> Extracted records:

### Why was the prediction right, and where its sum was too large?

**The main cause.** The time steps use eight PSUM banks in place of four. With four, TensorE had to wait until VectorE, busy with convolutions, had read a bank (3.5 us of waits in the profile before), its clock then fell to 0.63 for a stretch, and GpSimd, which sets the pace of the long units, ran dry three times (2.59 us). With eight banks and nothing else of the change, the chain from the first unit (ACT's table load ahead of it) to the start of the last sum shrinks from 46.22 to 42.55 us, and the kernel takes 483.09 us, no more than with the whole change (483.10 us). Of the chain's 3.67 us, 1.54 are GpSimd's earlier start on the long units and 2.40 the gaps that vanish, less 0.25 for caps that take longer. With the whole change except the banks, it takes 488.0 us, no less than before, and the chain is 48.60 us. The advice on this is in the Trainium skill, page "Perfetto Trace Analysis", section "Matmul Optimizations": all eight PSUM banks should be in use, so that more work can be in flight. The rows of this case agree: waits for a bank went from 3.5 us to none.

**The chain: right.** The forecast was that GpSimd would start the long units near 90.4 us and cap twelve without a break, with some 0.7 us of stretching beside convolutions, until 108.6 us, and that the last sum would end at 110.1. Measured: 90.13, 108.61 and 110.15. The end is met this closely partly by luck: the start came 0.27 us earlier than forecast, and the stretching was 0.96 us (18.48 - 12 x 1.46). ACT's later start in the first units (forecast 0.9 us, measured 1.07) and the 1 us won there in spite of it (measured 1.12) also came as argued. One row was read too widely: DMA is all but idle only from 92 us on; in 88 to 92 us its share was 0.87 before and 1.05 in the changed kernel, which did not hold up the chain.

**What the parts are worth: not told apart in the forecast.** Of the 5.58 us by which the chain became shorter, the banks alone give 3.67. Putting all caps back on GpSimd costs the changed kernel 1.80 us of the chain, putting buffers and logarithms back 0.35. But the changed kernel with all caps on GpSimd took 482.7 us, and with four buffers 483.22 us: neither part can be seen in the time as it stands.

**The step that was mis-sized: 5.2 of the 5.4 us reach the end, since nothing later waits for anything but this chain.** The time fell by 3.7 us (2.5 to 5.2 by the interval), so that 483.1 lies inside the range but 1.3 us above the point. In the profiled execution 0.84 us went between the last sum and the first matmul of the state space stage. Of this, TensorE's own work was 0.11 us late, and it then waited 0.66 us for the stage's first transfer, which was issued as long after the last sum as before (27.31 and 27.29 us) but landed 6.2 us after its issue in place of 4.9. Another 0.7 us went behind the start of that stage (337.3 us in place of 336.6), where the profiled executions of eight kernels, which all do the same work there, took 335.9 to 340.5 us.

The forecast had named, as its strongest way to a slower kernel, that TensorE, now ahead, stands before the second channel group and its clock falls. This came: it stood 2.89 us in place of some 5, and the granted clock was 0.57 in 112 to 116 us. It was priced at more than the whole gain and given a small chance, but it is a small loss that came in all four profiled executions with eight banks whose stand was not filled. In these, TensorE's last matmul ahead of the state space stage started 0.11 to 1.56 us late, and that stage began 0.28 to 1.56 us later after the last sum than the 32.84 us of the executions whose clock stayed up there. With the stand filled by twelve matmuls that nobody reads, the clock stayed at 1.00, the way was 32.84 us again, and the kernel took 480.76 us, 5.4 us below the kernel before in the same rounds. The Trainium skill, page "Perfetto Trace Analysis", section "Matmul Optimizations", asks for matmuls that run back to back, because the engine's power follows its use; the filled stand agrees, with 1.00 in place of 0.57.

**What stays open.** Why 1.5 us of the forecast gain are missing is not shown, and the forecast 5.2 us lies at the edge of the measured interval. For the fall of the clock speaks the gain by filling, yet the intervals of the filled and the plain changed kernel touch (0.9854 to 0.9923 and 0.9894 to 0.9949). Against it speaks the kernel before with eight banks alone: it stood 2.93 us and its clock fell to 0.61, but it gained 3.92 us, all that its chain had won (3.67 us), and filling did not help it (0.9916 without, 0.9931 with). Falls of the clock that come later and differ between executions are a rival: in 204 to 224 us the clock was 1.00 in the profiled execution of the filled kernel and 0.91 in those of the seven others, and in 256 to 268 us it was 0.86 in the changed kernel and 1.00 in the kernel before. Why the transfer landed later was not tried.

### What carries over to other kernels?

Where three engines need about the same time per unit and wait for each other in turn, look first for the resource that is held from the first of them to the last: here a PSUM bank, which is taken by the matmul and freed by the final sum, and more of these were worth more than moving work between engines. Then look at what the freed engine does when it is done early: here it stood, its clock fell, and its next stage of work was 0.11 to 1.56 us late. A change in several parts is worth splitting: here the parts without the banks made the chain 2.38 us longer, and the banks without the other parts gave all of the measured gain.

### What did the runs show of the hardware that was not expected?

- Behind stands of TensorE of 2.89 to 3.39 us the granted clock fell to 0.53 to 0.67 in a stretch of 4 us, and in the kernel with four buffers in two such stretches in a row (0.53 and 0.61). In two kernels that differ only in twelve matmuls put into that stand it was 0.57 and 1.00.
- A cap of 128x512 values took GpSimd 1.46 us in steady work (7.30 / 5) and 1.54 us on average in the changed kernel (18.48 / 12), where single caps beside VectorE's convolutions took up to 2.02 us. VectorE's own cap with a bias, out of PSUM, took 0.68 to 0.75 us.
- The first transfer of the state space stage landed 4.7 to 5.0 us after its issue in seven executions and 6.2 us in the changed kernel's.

> What the task requires: All of the data above needs to be retyped exactly, with each line as it stands.

> Exercise result:
### Why was the prediction right, and where its sum was too large?

**The main cause.** The time steps use eight PSUM banks in place of four. With four, TensorE had to wait until VectorE, busy with convolutions, had read a bank (3.5 us of waits in the profile before), its clock then fell to 0.63 for a stretch, and GpSimd, which sets the pace of the long units, ran dry three times (2.59 us). With eight banks and nothing else of the change, the chain from the first unit (ACT's table load ahead of it) to the start of the last sum shrinks from 46.22 to 42.55 us, and the kernel takes 483.09 us, no more than with the whole change (483.10 us). Of the chain's 3.67 us, 1.54 are GpSimd's earlier start on the long units and 2.40 the gaps that vanish, less 0.25 for caps that take longer. With the whole change except the banks, it takes 488.0 us, no less than before, and the chain is 48.60 us. The advice on this is in the Trainium skill, page "Perfetto Trace Analysis", section "Matmul Optimizations": all eight PSUM banks should be in use, so that more work can be in flight. The rows of this case agree: waits for a bank went from 3.5 us to none.

**The chain: right.** The forecast was that GpSimd would start the long units near 90.4 us and cap twelve without a break, with some 0.7 us of stretching beside convolutions, until 108.6 us, and that the last sum would end at 110.1. Measured: 90.13, 108.61 and 110.15. The end is met this closely partly by luck: the start came 0.27 us earlier than forecast, and the stretching was 0.96 us (18.48 - 12 x 1.46). ACT's later start in the first units (forecast 0.9 us, measured 1.07) and the 1 us won there in spite of it (measured 1.12) also came as argued. One row was read too widely: DMA is all but idle only from 92 us on; in 88 to 92 us its share was 0.87 before and 1.05 in the changed kernel, which did not hold up the chain.

**What the parts are worth: not told apart in the forecast.** Of the 5.58 us by which the chain became shorter, the banks alone give 3.67. Putting all caps back on GpSimd costs the changed kernel 1.80 us of the chain, putting buffers and logarithms back 0.35. But the changed kernel with all caps on GpSimd took 482.7 us, and with four buffers 483.22 us: neither part can be seen in the time as it stands.

**The step that was mis-sized: 5.2 of the 5.4 us reach the end, since nothing later waits for anything but this chain.** The time fell by 3.7 us (2.5 to 5.2 by the interval), so that 483.1 lies inside the range but 1.3 us above the point. In the profiled execution 0.84 us went between the last sum and the first matmul of the state space stage. Of this, TensorE's own work was 0.11 us late, and it then waited 0.66 us for the stage's first transfer, which was issued as long after the last sum as before (27.31 and 27.29 us) but landed 6.2 us after its issue in place of 4.9. Another 0.7 us went behind the start of that stage (337.3 us in place of 336.6), where the profiled executions of eight kernels, which all do the same work there, took 335.9 to 340.5 us.

The forecast had named, as its strongest way to a slower kernel, that TensorE, now ahead, stands before the second channel group and its clock falls. This came: it stood 2.89 us in place of some 5, and the granted clock was 0.57 in 112 to 116 us. It was priced at more than the whole gain and given a small chance, but it is a small loss that came in all four profiled executions with eight banks whose stand was not filled. In these, TensorE's last matmul ahead of the state space stage started 0.11 to 1.56 us late, and that stage began 0.28 to 1.56 us later after the last sum than the 32.84 us of the executions whose clock stayed up there. With the stand filled by twelve matmuls that nobody reads, the clock stayed at 1.00, the way was 32.84 us again, and the kernel took 480.76 us, 5.4 us below the kernel before in the same rounds. The Trainium skill, page "Perfetto Trace Analysis", section "Matmul Optimizations", asks for matmuls that run back to back, because the engine's power follows its use; the filled stand agrees, with 1.00 in place of 0.57.

**What stays open.** Why 1.5 us of the forecast gain are missing is not shown, and the forecast 5.2 us lies at the edge of the measured interval. For the fall of the clock speaks the gain by filling, yet the intervals of the filled and the plain changed kernel touch (0.9854 to 0.9923 and 0.9894 to 0.9949). Against it speaks the kernel before with eight banks alone: it stood 2.93 us and its clock fell to 0.61, but it gained 3.92 us, all that its chain had won (3.67 us), and filling did not help it (0.9916 without, 0.9931 with). Falls of the clock that come later and differ between executions are a rival: in 204 to 224 us the clock was 1.00 in the profiled execution of the filled kernel and 0.91 in those of the seven others, and in 256 to 268 us it was 0.86 in the changed kernel and 1.00 in the kernel before. Why the transfer landed later was not tried.

### What carries over to other kernels?

Where three engines need about the same time per unit and wait for each other in turn, look first for the resource that is held from the first of them to the last: here a PSUM bank, which is taken by the matmul and freed by the final sum, and more of these were worth more than moving work between engines. Then look at what the freed engine does when it is done early: here it stood, its clock fell, and its next stage of work was 0.11 to 1.56 us late. A change in several parts is worth splitting: here the parts without the banks made the chain 2.38 us longer, and the banks without the other parts gave all of the measured gain.

### What did the runs show of the hardware that was not expected?

- Behind stands of TensorE of 2.89 to 3.39 us the granted clock fell to 0.53 to 0.67 in a stretch of 4 us, and in the kernel with four buffers in two such stretches in a row (0.53 and 0.61). In two kernels that differ only in twelve matmuls put into that stand it was 0.57 and 1.00.
- A cap of 128x512 values took GpSimd 1.46 us in steady work (7.30 / 5) and 1.54 us on average in the changed kernel (18.48 / 12), where single caps beside VectorE's convolutions took up to 2.02 us. VectorE's own cap with a bias, out of PSUM, took 0.68 to 0.75 us.
- The first transfer of the state space stage landed 4.7 to 5.0 us after its issue in seven executions and 6.2 us in the changed kernel's.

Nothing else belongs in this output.